Partir le soir, rentrer le matin

Craignant la chaleur et ne goûtant guère la compagnie des semblables – je préfère les dissemblables -, j’attends le soir pour l’escapade, car à la tombée du jour, on peut espérer qu’au mois de mai la fraîcheur tombe avec la nuit, et que les promeneurs diurnes, pressés par la pénombre, rentrent en leur bercail. Là-haut, nous grimpons d’abord, histoire de se dégourdir les pattes, au Lit de la Vierge, un dédale de rochers d’où l’on voit se déployer les crêtes du Forez et les immenses forêts sur leur flanc, puis, sans se presser puisque la lueur du jour insiste à cette période de l’année jusqu’à très tard, j’installe le campement pour la nuit, près du vieux cimetière de la mission de la ND de l’Hermitage. Iris hésite et fait des manières, mais finit par accepter de s’abriter sous la toile de tente – et s’empressera, une fois “soit-disant” endormie, d’accaparer autant qu’elle peut le tapis de sol et le duvet, me repoussant dans un coin de l’habitacle. Le vent puissant grondant aux cimes de la forêt et le roucoulement du ruisseau qui ne cesse jamais, nous bercent. Quelques grognements au milieu de la nuit, non loin du cimetière. Les oiseaux, eux, s’étaient tus aux environs de la vingt-troisième heure, puis, comme s’ils s’étaient donné le mot, chantent à nouveau et de plus belle à 5 heures tapantes. À 5h30, je suis debout, devant un petit-déjeuner de bûcheron – saucisson/fromage, et Iris, par l’odeur alléchée, à tôt fait de glisser son museau hors de la couette. Ha ! Traîner un peu dans la fraîcheur du tout petit matin, admirer le lever du soleil, faire ses ablutions au ruisseau, replier son barda tandis qu’Iris furète déjà dans les hautes herbes de la prairie !
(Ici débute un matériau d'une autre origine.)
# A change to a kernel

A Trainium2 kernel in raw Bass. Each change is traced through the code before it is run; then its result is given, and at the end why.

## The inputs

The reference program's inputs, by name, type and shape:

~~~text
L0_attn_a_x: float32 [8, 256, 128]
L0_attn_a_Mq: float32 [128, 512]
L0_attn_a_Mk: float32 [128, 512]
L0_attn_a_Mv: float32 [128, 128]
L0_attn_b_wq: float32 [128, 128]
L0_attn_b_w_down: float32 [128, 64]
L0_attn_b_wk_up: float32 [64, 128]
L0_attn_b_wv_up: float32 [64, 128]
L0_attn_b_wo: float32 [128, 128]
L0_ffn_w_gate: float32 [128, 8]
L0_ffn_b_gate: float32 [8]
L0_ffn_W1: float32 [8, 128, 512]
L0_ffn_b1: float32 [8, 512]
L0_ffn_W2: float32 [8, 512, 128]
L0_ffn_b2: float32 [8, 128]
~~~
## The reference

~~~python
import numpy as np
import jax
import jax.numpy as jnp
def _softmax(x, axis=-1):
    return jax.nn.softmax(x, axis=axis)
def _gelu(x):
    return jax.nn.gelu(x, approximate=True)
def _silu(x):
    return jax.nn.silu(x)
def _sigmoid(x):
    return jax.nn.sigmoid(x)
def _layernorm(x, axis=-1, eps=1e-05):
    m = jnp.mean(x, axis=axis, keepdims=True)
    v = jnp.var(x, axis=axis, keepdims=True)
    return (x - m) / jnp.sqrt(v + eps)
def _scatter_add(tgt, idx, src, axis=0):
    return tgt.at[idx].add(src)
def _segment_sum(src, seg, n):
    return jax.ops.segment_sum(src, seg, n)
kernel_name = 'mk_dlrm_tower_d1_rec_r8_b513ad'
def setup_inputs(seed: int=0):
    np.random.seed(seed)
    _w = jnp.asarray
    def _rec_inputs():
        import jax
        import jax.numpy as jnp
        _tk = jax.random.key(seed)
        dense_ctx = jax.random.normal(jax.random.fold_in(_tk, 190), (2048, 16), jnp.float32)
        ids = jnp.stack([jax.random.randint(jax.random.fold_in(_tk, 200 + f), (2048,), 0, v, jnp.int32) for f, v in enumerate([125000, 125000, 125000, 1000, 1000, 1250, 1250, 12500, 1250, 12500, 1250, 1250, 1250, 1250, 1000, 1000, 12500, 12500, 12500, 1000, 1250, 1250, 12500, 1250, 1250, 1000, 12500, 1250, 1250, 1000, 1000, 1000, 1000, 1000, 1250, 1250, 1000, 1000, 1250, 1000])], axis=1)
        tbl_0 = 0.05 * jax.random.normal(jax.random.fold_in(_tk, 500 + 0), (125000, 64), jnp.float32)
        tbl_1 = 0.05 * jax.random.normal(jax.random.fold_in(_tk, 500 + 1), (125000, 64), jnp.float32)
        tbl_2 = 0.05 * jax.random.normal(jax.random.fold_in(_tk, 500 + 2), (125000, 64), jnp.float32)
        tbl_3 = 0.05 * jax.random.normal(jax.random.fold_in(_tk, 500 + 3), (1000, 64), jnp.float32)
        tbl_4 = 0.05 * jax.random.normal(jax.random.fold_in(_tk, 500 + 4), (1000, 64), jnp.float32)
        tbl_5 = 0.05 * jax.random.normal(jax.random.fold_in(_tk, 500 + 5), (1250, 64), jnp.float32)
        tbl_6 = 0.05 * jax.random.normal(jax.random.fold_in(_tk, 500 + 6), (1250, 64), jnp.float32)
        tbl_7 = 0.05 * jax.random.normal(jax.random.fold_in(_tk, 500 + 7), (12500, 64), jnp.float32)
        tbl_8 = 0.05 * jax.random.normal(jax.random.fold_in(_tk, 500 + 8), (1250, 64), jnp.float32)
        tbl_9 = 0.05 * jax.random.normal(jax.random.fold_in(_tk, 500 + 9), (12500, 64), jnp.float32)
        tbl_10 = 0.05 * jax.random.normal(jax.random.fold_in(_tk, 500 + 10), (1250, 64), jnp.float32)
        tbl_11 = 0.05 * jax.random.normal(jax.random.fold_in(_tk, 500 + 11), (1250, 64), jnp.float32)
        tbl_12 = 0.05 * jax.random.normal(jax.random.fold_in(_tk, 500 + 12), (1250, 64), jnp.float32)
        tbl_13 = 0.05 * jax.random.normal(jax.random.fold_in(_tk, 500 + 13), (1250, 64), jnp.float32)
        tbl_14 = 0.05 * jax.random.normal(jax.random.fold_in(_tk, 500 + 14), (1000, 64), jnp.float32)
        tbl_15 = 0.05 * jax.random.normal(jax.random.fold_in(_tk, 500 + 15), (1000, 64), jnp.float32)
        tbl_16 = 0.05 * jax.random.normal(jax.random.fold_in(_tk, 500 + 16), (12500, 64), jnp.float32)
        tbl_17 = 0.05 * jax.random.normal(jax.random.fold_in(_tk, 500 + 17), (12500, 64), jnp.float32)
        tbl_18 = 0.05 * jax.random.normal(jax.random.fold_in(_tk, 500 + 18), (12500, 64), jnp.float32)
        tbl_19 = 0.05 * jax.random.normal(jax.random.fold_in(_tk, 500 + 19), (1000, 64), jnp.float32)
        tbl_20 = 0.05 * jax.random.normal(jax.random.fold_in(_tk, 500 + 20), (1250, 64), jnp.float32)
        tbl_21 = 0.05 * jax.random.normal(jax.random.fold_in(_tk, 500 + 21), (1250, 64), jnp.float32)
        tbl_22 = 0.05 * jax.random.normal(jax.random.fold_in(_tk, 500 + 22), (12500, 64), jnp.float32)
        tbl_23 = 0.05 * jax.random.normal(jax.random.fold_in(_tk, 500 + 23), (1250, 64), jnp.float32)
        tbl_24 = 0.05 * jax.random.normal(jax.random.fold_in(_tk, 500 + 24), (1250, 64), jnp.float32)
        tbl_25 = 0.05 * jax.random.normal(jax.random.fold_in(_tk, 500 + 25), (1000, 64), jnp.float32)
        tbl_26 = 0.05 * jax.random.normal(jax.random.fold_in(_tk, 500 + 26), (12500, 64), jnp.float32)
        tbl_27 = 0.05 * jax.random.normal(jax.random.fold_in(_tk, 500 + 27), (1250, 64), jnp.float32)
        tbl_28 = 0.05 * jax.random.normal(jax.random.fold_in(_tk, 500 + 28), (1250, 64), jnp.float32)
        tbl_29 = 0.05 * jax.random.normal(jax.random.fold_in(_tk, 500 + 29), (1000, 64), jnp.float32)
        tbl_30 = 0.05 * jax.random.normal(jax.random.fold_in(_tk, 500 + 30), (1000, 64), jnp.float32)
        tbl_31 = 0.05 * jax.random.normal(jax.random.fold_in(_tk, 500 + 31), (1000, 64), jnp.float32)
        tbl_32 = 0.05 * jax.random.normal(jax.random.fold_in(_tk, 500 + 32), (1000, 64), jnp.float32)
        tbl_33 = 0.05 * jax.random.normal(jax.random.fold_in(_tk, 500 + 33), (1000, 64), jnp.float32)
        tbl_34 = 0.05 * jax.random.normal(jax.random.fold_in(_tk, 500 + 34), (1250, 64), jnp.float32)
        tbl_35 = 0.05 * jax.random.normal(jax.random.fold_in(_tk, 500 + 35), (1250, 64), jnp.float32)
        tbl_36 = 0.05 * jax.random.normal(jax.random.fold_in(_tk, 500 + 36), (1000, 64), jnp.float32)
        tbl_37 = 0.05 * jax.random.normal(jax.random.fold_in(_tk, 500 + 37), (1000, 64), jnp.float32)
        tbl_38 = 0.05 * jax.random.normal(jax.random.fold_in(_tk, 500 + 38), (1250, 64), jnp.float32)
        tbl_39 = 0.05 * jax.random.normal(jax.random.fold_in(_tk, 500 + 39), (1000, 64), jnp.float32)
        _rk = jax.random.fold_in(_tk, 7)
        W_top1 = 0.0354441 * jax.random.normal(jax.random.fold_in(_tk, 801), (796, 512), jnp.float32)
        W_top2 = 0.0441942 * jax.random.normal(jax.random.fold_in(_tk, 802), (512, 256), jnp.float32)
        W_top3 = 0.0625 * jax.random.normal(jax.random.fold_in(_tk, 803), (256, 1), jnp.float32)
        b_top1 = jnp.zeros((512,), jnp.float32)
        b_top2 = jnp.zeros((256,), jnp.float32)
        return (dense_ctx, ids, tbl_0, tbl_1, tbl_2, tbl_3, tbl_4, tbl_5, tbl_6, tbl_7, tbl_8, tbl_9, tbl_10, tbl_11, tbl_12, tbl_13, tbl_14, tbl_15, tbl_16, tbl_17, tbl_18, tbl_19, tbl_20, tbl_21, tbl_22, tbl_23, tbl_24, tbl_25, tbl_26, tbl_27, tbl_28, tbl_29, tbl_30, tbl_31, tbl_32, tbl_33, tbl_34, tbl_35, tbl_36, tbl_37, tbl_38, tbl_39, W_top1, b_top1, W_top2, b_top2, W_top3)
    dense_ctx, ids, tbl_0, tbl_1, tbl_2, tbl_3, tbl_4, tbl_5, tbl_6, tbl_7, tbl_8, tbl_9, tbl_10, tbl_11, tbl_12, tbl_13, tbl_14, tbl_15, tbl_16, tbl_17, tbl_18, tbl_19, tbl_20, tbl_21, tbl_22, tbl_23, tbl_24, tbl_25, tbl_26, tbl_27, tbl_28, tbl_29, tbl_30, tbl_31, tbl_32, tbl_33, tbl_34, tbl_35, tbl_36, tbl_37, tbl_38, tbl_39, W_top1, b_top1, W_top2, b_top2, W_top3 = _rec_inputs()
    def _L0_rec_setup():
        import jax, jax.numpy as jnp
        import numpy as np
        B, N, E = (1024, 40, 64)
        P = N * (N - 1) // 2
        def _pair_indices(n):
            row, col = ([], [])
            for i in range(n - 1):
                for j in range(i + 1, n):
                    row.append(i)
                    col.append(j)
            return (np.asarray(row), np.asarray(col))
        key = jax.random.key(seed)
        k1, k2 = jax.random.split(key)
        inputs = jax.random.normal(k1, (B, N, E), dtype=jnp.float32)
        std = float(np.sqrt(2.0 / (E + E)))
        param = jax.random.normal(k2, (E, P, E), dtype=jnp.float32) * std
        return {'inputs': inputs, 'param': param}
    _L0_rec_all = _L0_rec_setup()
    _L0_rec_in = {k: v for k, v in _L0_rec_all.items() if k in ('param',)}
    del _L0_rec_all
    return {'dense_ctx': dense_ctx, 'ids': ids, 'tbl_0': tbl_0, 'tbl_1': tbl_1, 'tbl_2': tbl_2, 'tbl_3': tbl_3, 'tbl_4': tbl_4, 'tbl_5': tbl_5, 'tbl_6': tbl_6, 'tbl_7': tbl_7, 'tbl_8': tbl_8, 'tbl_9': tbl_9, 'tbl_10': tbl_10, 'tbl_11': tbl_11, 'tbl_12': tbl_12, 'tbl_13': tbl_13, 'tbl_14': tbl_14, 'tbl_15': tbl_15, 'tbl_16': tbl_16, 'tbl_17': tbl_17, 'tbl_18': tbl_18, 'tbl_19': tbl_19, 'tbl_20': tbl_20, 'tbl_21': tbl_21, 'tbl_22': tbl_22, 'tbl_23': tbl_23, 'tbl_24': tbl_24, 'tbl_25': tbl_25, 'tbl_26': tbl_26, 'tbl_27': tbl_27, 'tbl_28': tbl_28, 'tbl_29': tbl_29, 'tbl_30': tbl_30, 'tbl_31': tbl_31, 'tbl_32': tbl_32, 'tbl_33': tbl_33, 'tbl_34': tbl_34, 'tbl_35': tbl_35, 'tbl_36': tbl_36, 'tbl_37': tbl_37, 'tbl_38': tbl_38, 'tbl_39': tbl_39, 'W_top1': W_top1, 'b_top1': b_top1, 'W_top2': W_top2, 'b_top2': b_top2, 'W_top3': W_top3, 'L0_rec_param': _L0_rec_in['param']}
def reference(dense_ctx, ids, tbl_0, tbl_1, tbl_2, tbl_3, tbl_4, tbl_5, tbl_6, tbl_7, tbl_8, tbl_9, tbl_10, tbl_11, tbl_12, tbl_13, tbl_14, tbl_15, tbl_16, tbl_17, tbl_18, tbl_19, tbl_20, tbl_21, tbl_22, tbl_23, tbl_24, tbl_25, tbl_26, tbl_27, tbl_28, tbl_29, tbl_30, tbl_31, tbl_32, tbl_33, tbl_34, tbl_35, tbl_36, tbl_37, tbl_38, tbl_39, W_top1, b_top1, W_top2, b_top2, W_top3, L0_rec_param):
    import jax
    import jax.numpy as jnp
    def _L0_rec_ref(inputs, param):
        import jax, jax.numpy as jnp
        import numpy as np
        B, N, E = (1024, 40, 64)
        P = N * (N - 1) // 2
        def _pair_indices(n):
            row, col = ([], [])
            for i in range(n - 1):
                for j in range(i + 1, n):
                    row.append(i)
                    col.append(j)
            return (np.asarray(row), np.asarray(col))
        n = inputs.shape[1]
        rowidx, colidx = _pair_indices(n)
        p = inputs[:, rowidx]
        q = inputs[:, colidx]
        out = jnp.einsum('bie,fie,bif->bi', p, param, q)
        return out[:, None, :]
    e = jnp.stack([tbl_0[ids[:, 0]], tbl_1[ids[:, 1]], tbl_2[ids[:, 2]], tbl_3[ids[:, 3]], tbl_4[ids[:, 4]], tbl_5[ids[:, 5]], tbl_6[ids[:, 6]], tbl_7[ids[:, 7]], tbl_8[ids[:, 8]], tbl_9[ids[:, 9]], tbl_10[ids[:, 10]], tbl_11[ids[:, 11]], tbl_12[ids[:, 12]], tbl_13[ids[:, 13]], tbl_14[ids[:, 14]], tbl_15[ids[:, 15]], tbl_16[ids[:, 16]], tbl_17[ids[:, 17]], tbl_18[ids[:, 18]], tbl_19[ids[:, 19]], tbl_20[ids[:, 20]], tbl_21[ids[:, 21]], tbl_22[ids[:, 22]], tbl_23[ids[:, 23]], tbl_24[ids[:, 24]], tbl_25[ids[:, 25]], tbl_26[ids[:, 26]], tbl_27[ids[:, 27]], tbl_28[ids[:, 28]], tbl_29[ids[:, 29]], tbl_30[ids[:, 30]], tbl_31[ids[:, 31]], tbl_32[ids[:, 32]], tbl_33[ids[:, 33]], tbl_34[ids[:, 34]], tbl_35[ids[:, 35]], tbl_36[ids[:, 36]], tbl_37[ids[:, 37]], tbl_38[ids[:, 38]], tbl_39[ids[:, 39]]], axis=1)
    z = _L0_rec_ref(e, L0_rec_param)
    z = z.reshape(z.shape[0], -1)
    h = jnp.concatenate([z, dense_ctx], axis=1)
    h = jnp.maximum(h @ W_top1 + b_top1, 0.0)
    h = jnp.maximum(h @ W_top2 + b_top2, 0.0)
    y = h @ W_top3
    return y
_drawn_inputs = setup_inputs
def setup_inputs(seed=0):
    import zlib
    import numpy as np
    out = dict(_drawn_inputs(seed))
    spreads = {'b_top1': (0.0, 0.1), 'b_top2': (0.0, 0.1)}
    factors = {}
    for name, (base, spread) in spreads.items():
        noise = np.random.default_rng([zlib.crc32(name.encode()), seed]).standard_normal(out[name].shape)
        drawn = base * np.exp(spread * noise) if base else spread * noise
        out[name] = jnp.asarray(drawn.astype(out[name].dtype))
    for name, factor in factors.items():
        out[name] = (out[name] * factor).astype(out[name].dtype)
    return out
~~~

Puis, retour à l’automobile, direction Chalmazel, une station de ski qui est restée fermée l’hiver dernier par manque de neige, et, depuis le parking à cette heure-là parfaitement désert, s’embarquer goulûment dans la montée à Pierre-sur-Haute, sommet des montagnes du Forez, 500 mètres de dénivelé tout de même, que nous dévorons en passant “tout droit”, par la grande piste de ski alpin, en à peine une heure, parce que j’ai hâte d’être là-haut et que ça me rappelle mes innombrables montées au Plomb du Cantal depuis Prat-de-Bouc (quand j’allais là aussi “tout droit”, quelle que soit la pente, jusqu’à ce que les cuisses me brûlent – et pour brûler, ce matin en gravissant les derniers hectomètres dans les étendues infinies de myrtilliers, elles brûlent !). Je recherche, pour le compte d’un ami versé dans la météo locale, les traces éventuelles des derniers névés, dont il m’a donné la position précise. Pas un centimètre carré de neige. J’ai bien peur qu’il n’en reste rien, et qu’à la place, de petites mares scintillent sous le soleil de mai. Ha, c’est bien triste ces hivers disparus, je ne m’y ferai jamais.

On fait le tour de la station militaire mystérieuse – mais dont le mystère n’intéresse plus grand monde. J’aime assez, dois-je avouer, cette incongruité techno-militaire au sommet de la montagne – ces antennes satellites gigantesques tournées vers je ne sais quelle direction cosmique, on se croirait pour un peu sur Mars ou quelque autre planète récemment terraformée. De retour à Chalmazel, je m’étonne de toutes ces autos sur le parking, et cette foule de gens laçant leurs chaussures, manifestement prêts à en découdre avec la montagne. Il règne une ambiance affairée, préoccupée, le stress est palpable. Ne sommes-nous pas jeudi ? Ne sont-“ils” pas censés travailler pour redresser l’économie du pays et créer du profit pour les actionnaire ? Ha ! J’oubliai : ce jeudi, c’est l’Ascension du Fils vers le Père, c’est donc un jour férié (dans mon calendrier évidemment, c’est tous les jours l’ascension).

Bien. Il est 9h30 et largement l’heure de leur laisser la place, à tous ces fériés ascensionnistes en basket, et de regagner ma tanière.